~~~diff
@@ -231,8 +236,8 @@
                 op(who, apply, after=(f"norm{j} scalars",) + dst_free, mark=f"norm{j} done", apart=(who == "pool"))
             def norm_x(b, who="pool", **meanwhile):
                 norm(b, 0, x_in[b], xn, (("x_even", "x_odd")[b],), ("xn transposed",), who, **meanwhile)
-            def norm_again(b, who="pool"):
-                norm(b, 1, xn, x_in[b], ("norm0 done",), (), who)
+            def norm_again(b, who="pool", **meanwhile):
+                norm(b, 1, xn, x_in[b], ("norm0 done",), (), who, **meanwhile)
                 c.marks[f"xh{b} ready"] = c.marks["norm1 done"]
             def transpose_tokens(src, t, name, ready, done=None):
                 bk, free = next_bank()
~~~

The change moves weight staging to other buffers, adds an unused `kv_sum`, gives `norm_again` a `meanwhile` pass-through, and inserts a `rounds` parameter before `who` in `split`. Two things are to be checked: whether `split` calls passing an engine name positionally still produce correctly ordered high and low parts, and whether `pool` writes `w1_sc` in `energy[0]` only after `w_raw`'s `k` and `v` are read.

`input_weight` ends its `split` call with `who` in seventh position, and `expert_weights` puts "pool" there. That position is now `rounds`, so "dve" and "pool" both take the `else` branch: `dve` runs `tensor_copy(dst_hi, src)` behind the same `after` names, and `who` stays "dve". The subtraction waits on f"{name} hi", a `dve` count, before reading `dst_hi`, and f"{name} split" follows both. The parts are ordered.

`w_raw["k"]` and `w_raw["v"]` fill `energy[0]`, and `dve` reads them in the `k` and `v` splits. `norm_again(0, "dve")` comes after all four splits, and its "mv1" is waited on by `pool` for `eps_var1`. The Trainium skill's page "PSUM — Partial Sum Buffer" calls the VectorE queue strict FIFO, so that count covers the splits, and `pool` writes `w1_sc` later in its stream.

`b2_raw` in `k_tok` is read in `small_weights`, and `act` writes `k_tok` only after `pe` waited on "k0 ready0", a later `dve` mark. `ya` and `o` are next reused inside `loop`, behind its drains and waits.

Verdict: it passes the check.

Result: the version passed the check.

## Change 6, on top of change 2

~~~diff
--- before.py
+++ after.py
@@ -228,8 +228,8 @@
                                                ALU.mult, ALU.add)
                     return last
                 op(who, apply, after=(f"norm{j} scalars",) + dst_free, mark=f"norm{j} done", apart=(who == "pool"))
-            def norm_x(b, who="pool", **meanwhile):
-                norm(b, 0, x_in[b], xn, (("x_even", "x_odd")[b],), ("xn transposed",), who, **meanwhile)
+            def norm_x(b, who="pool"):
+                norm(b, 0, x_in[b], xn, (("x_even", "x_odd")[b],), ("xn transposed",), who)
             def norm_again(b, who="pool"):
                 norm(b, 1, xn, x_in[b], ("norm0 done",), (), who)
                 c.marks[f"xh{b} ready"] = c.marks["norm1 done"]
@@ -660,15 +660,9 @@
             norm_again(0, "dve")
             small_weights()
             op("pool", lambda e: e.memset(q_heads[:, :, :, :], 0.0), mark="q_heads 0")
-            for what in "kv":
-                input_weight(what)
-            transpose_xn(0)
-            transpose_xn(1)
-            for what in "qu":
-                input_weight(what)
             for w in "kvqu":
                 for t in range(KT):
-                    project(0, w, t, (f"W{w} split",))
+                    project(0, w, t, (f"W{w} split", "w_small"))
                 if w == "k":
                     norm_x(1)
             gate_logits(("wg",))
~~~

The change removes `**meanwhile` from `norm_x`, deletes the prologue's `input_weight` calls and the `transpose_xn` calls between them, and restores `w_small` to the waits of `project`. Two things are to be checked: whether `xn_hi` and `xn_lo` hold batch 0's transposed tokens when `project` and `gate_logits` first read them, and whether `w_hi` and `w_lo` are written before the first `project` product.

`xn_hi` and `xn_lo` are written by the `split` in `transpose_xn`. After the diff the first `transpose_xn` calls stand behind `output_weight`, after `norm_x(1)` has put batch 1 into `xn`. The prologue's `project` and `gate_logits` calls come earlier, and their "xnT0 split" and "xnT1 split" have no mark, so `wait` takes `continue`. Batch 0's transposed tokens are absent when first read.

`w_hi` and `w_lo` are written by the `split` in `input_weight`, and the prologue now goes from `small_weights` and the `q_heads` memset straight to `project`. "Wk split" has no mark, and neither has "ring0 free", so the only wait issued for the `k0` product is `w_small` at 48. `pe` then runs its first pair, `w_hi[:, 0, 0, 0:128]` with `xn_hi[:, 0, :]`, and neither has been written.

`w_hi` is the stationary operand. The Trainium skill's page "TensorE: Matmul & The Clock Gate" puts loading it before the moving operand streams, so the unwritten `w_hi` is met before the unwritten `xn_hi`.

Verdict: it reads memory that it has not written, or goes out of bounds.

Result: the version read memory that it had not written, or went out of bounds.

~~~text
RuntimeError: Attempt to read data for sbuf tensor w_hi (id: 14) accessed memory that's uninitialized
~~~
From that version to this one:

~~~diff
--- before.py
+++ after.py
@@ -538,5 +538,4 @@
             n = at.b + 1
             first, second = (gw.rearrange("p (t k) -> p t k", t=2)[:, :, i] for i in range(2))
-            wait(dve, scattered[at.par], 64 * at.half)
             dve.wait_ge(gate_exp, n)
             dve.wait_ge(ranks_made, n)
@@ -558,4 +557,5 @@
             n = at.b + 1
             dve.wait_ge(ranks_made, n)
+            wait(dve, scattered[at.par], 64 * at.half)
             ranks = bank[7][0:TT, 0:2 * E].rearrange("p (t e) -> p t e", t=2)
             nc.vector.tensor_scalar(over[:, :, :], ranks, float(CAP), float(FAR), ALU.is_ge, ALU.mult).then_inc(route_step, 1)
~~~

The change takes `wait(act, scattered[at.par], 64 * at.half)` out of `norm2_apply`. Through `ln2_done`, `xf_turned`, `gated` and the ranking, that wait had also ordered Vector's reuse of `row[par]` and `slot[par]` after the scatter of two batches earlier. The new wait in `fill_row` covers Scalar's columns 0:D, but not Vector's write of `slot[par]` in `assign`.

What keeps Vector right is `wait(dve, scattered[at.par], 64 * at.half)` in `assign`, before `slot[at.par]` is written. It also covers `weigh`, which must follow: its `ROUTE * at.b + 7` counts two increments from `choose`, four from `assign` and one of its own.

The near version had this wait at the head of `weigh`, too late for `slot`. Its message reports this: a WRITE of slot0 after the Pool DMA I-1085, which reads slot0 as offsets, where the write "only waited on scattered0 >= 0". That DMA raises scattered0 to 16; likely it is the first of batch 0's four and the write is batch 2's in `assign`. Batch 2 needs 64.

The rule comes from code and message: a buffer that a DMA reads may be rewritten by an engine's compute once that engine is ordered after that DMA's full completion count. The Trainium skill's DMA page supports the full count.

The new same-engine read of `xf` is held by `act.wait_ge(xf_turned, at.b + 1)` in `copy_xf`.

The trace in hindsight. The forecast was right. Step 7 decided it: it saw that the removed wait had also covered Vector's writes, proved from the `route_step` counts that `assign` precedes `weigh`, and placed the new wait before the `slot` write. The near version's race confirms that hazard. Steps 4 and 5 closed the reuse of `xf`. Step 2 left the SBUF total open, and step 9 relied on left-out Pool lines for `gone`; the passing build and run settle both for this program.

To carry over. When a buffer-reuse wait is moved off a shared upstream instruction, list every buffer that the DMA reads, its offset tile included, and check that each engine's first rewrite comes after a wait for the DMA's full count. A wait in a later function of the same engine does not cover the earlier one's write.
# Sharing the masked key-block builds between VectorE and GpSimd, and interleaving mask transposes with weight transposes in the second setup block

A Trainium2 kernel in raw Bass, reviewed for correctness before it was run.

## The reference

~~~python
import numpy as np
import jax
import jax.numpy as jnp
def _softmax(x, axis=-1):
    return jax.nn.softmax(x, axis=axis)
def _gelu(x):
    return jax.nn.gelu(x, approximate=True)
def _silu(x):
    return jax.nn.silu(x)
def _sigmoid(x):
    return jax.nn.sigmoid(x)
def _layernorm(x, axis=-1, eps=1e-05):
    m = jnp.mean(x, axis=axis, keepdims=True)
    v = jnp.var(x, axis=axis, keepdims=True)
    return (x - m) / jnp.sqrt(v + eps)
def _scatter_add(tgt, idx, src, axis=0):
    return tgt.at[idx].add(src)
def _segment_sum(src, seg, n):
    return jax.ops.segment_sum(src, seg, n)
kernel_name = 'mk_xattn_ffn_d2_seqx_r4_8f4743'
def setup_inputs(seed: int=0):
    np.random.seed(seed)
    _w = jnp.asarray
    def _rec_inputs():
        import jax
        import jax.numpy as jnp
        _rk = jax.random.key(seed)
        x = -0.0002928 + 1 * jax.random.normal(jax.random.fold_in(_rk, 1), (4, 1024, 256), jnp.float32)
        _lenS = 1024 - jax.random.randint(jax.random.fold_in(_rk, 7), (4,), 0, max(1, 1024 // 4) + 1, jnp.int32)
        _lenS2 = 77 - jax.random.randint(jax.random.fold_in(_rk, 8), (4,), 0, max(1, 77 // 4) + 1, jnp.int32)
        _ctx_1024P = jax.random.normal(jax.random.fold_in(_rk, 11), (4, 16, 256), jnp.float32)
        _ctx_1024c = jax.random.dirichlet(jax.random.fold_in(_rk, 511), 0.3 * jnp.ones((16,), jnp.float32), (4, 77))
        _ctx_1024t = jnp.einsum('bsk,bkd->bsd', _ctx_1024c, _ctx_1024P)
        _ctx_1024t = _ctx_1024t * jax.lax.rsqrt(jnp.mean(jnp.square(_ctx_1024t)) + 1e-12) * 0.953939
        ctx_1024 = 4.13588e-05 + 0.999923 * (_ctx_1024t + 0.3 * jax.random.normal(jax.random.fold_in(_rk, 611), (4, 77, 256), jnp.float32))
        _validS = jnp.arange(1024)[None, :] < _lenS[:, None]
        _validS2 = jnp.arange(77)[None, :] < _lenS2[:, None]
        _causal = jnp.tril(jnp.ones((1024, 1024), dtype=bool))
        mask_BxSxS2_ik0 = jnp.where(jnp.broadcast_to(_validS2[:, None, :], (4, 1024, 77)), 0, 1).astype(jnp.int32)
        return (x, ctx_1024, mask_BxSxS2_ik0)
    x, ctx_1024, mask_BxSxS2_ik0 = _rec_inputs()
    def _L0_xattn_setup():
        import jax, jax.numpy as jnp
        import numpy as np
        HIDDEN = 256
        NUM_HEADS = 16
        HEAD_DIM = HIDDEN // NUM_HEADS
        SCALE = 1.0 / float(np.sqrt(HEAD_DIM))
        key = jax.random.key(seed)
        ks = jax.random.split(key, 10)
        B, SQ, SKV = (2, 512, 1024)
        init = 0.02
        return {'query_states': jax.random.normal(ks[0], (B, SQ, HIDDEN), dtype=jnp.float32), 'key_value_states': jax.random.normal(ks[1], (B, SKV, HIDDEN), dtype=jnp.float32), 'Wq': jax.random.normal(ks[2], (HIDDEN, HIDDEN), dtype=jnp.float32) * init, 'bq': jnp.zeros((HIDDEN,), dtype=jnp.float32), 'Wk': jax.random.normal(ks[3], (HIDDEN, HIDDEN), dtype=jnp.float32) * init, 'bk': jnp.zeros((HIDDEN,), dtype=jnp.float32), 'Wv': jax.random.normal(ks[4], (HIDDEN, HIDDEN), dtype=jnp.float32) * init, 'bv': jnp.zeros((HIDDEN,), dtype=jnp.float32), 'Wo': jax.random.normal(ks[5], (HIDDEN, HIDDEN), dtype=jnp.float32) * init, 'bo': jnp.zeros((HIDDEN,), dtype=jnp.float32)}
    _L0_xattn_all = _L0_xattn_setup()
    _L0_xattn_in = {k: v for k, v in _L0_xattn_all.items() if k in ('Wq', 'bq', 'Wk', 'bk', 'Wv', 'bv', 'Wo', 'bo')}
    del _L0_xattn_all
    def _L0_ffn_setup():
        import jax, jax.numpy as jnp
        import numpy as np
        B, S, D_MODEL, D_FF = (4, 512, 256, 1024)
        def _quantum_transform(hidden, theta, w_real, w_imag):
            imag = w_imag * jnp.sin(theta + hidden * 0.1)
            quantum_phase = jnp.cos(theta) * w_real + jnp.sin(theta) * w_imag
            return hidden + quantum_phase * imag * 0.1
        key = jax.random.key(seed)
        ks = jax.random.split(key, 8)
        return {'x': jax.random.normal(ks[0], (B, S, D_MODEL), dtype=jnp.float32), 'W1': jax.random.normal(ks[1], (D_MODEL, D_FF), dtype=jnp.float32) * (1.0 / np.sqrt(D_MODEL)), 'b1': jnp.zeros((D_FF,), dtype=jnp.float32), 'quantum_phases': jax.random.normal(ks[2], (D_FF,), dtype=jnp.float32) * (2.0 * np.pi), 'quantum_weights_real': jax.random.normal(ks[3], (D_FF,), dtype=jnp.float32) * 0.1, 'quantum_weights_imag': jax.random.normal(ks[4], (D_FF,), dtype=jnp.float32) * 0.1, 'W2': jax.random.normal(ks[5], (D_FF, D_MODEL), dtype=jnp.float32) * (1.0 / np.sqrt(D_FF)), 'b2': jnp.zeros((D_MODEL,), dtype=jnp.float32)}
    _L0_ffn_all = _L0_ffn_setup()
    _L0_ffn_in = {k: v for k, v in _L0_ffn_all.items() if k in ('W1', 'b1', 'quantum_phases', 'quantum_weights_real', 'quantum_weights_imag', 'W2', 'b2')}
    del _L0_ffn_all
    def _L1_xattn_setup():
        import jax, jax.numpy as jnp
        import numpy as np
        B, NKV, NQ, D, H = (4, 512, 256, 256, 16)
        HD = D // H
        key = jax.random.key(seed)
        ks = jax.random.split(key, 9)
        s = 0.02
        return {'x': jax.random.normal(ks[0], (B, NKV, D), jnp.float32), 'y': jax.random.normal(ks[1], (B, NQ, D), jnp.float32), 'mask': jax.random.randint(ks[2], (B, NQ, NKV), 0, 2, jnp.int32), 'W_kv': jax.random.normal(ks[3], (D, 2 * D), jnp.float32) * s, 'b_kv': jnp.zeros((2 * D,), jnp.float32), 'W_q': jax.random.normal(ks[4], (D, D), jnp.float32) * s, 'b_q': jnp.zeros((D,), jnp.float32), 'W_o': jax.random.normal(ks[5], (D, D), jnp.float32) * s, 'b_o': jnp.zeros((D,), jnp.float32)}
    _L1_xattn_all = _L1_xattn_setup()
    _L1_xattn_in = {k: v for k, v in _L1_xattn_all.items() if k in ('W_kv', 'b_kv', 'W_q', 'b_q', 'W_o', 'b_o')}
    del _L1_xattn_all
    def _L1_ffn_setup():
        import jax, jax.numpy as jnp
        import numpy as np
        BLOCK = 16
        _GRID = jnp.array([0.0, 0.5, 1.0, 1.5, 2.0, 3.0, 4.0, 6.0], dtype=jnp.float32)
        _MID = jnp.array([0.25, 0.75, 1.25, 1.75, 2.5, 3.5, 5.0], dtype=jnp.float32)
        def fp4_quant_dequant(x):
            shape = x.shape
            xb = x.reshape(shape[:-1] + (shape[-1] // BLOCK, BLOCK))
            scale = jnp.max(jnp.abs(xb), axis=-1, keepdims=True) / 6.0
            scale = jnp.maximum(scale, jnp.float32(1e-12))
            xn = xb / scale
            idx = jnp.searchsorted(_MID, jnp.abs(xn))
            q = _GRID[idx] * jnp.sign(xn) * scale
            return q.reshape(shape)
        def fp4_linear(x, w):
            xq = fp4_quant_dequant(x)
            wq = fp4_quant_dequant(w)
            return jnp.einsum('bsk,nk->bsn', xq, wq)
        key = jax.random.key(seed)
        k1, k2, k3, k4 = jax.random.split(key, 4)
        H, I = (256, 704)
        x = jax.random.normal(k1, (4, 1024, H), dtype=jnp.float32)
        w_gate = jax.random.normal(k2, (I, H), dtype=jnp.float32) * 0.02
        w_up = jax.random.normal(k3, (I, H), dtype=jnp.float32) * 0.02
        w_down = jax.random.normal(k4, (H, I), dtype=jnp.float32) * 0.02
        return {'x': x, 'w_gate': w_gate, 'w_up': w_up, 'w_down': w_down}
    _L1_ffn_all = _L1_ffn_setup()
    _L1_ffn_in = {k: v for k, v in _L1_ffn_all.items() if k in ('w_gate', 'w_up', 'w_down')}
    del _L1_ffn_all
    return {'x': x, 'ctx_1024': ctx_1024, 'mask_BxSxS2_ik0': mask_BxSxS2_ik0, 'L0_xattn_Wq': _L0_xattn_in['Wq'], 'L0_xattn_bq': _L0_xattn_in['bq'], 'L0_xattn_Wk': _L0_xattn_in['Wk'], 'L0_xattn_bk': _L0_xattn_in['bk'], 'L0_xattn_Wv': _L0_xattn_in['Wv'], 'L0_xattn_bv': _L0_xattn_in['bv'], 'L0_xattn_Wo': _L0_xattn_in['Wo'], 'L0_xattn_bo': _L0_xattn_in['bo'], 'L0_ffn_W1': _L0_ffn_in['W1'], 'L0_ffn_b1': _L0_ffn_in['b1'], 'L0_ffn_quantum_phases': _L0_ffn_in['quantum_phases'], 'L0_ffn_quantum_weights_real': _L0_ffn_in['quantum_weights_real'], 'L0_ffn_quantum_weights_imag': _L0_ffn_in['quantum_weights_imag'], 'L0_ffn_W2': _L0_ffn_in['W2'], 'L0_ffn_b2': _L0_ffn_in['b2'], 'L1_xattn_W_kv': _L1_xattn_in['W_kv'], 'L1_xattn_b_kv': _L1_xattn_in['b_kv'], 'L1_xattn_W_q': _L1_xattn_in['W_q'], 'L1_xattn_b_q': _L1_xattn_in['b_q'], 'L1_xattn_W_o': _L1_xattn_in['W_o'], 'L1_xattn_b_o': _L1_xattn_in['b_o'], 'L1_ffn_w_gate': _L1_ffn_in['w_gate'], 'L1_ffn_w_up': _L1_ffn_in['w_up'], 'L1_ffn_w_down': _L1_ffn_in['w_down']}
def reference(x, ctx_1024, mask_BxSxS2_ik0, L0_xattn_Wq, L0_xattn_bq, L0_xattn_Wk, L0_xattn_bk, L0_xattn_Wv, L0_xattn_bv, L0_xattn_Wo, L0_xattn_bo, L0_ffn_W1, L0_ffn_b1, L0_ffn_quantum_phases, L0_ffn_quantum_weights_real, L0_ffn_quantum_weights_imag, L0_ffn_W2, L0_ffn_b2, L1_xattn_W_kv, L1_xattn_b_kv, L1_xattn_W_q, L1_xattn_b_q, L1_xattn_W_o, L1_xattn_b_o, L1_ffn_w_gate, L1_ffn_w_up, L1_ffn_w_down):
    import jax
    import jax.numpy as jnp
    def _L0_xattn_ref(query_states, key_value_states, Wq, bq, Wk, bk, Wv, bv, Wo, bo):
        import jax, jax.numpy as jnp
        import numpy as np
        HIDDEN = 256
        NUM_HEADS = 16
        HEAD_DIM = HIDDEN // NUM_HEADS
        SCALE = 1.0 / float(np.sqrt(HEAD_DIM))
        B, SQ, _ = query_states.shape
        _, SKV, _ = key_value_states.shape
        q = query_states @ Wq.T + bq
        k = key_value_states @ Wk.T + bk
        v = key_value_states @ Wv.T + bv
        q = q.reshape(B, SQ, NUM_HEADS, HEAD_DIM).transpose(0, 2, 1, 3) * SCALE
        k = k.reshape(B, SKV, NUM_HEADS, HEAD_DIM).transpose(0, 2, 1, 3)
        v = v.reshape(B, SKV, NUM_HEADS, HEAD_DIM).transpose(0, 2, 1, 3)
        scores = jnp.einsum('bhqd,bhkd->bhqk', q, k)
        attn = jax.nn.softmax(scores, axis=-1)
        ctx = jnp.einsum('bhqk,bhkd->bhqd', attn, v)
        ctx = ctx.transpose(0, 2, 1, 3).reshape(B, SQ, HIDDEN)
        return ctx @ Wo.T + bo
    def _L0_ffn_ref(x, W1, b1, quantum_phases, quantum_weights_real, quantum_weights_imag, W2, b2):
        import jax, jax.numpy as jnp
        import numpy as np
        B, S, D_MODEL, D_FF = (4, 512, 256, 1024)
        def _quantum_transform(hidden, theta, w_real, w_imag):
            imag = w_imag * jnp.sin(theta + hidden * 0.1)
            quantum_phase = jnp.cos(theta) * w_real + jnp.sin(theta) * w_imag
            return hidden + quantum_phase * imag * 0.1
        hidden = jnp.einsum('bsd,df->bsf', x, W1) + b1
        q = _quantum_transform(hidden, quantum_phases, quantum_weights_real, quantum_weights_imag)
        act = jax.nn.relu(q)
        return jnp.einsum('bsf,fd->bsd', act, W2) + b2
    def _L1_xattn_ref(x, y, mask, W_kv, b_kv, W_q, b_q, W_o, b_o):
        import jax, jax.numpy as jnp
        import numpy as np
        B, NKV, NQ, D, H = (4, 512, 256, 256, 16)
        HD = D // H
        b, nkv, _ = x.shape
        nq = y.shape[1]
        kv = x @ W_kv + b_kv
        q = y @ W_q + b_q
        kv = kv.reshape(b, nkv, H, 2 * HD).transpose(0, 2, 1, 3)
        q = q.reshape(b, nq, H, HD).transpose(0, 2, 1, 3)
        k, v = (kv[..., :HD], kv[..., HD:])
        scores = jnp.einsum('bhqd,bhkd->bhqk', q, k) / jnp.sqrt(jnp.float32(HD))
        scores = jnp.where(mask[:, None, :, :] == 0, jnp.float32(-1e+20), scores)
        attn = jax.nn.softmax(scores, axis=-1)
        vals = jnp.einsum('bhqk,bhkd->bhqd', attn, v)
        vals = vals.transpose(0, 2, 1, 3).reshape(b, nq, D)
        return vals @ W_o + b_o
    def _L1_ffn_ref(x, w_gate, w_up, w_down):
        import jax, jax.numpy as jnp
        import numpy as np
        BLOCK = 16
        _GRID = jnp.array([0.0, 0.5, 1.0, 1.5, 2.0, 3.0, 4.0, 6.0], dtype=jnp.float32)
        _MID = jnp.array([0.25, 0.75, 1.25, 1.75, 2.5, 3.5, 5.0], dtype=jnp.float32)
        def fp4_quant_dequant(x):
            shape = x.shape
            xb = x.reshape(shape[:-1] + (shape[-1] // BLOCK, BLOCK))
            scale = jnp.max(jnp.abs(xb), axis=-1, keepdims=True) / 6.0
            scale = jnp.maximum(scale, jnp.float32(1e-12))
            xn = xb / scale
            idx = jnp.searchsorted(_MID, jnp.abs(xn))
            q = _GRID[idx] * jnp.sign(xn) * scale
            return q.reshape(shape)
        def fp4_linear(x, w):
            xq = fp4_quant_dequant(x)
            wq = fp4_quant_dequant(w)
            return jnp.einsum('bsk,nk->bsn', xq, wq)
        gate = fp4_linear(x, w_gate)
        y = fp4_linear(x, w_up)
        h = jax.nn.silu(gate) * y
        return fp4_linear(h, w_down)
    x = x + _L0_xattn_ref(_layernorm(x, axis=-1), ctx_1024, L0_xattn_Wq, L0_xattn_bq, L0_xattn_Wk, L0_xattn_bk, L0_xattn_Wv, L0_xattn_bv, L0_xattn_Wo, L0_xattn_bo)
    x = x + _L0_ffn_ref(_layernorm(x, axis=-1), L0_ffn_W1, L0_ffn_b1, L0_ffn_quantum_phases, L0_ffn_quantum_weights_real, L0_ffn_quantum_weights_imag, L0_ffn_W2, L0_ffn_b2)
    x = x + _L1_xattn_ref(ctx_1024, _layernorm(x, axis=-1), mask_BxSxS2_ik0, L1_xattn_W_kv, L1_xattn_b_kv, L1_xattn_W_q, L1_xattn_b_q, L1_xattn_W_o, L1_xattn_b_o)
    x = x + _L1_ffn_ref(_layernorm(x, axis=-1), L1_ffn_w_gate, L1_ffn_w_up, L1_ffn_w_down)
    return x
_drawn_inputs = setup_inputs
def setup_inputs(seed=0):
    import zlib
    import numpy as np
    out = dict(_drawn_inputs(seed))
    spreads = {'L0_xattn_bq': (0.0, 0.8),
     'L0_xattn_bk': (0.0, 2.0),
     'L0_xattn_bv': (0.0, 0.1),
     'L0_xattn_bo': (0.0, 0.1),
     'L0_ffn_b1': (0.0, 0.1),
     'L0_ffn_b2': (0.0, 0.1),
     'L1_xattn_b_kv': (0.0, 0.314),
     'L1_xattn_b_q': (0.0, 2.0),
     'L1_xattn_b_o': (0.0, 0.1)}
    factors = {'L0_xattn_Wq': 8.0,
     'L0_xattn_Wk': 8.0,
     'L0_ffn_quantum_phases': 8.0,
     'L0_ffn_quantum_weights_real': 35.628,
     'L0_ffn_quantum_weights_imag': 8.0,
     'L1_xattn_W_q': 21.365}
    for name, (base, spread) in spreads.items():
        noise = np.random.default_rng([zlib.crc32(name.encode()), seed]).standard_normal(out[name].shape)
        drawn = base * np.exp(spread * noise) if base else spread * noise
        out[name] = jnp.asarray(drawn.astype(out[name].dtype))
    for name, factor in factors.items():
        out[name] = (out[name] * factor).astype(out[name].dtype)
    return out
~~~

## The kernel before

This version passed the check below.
········
EXERCISE DETAILS: Should a line in the material contain "keepdims", copy it.

RESULT BELOW:
    m = jnp.mean(x, axis=axis, keepdims=True)
    v = jnp.var(x, axis=axis, keepdims=True)
            scale = jnp.max(jnp.abs(xb), axis=-1, keepdims=True) / 6.0
            scale = jnp.max(jnp.abs(xb), axis=-1, keepdims=True) / 6.0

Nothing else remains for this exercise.